Мало-помалу лес расступался, река становилась все шире. Лыжи пришлось снять и вздеть за плечи: на открытом месте весь снег со льда сдувало ветром, и, несмотря на частые снегопады, здесь идти пешком было легко – по ровному месту, как по скатерти. И однажды Громобой обнаружил, что идет по широкой, в два перестрела, [14] ледяной дороге, а лес по берегам, все это немереное время нависавший над головой, смирно отступил и смотрится неразличимой серо-снежной стеной. Все указывало на то, что близко устье реки.
Когда Стужень кончился, Громобой не сразу это заметил. Ему показалось, что лес просто кончился и он вышел на луг, неоглядно широкий, как те проклятые Поля Зимерзлы. Ветер на открытом пространстве накинулся на него с яростью, словно зверь, изголодавшийся в пустом месте и наконец-то учуявший хоть одно живое существо.

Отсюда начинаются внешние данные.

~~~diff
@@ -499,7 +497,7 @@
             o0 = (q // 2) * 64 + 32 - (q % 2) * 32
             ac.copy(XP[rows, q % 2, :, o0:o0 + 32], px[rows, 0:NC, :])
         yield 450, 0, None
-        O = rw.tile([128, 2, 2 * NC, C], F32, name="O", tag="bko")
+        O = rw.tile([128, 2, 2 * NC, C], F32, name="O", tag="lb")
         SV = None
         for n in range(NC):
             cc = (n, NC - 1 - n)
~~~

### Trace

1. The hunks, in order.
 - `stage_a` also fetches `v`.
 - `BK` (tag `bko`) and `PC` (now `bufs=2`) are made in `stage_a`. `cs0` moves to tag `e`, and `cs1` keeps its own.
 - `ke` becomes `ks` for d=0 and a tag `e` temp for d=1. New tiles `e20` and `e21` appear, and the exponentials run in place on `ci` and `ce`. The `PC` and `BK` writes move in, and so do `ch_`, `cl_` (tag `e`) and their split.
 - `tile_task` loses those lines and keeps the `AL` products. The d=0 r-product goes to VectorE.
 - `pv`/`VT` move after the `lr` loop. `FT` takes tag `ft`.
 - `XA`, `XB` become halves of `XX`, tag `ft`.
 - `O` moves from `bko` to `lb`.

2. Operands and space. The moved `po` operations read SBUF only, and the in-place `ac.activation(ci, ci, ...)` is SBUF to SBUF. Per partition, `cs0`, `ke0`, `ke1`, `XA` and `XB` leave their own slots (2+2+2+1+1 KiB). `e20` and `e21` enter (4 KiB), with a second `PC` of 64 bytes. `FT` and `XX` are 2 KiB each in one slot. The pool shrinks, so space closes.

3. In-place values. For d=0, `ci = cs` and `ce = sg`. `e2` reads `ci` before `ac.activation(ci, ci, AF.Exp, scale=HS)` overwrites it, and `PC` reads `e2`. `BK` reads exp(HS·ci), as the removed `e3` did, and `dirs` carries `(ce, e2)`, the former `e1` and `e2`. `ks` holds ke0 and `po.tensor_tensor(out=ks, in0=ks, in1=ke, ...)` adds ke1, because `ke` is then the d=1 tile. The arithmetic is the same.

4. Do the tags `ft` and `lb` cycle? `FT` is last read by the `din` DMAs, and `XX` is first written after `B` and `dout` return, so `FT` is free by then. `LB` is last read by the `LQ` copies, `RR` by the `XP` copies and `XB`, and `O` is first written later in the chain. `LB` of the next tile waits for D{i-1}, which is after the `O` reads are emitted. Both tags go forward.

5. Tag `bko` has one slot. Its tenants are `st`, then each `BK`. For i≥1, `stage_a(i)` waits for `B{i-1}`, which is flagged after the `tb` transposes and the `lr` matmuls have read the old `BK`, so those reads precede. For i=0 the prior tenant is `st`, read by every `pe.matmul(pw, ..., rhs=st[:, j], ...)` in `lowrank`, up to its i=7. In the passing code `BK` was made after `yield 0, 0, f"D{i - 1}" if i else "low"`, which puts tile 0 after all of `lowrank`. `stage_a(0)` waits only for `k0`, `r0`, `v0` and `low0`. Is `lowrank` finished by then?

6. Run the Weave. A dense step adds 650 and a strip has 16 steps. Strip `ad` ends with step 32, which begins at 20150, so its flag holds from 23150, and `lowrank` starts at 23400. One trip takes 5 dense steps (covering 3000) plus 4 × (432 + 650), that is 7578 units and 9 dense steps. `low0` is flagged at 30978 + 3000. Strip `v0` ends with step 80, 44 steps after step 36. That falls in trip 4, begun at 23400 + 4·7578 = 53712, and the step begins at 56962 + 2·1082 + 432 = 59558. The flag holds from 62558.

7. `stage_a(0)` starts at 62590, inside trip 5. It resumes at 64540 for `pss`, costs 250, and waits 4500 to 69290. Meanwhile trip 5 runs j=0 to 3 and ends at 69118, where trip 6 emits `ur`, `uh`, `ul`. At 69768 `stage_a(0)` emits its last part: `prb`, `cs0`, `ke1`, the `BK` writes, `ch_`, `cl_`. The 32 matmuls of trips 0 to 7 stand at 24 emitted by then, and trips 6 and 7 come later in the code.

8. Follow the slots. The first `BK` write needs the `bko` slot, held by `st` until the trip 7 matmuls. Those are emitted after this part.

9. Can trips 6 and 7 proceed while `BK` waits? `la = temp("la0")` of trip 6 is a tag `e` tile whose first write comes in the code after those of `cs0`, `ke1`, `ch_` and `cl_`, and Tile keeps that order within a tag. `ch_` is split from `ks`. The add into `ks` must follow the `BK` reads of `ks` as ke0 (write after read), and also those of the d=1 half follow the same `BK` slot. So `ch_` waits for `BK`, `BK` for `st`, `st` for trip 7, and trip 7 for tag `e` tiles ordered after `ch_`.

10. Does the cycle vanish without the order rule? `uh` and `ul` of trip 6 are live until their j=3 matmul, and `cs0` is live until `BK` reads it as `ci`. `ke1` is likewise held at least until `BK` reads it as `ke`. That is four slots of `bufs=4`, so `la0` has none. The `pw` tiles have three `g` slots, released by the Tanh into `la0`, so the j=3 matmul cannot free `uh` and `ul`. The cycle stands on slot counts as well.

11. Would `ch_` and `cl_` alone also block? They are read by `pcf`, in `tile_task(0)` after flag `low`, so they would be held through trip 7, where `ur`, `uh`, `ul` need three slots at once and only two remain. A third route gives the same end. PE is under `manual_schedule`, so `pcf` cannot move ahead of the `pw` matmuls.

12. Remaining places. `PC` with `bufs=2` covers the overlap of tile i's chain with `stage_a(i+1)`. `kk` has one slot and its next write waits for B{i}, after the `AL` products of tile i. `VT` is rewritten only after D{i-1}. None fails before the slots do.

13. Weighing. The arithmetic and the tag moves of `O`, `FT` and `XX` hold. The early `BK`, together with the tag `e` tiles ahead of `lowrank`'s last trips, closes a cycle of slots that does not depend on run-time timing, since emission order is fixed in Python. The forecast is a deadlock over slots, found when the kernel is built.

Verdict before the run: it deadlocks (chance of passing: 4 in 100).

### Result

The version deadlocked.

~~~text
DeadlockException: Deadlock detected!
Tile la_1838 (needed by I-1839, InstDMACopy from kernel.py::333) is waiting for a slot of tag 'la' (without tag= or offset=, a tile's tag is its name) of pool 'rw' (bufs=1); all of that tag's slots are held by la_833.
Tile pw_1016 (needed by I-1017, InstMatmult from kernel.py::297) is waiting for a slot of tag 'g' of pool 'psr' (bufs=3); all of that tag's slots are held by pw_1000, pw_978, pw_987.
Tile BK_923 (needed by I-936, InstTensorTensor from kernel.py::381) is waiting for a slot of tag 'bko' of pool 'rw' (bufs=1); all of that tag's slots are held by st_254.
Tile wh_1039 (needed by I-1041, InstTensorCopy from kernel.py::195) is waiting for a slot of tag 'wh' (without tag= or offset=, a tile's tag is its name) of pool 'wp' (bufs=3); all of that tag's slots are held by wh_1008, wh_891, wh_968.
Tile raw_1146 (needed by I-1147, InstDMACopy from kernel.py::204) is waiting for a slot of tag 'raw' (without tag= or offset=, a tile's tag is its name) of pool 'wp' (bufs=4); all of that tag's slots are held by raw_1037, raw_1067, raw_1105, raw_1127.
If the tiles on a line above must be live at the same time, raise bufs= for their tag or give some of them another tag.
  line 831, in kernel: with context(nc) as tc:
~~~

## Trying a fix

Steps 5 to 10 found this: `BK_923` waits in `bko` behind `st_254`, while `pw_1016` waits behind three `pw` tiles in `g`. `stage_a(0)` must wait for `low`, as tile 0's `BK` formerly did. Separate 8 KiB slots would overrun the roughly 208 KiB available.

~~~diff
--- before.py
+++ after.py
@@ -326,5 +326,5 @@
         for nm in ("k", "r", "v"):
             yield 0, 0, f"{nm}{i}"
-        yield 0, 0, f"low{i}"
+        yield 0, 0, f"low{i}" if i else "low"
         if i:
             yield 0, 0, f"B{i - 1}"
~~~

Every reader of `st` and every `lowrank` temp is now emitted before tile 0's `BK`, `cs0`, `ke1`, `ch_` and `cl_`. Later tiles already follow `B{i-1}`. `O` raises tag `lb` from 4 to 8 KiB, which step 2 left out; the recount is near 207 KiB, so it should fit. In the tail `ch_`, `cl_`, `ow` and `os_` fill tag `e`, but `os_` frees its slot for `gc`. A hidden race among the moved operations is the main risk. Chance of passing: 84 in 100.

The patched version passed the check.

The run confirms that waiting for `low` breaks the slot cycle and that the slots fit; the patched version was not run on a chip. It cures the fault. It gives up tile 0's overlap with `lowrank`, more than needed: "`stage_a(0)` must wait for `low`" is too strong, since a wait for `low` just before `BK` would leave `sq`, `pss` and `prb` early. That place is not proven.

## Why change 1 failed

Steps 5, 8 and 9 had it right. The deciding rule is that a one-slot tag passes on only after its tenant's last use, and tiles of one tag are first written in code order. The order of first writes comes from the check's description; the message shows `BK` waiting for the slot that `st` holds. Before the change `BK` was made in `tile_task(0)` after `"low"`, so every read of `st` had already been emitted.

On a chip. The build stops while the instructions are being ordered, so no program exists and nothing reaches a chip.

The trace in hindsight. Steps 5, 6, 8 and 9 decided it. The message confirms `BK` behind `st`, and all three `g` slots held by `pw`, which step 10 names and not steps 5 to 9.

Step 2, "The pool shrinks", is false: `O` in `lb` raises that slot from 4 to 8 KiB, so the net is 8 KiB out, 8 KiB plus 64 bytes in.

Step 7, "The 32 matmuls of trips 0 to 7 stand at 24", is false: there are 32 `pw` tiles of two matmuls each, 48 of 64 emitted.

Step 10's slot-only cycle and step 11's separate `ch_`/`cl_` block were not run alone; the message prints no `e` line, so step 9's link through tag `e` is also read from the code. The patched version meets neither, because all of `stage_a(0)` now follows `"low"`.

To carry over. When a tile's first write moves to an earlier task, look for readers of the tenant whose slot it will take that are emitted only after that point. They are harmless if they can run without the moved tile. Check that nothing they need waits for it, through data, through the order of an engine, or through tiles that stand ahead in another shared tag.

Впереди возвышалась снеговая стена и преграждала ему путь.
«И унес Змей Огненный ее в горы ледяные, горы крутые, железные…» – неведомо откуда всплыли слова какой-то стариковской басни. Громобой остановился, недоумевая, как же обходить эту гору, и вдруг заметил на ее вершине густой лес. И только тут до него с опозданием дошло: да он же выбрался на Истир! Этот «луг», по которому он идет, – это замерзший Ствол Мирового Дерева, а гора – его противоположный, крутой берег. Он был на священной реке, матери всех говорлинских племен, и она лежала перед ним как прямая дорога в небеса.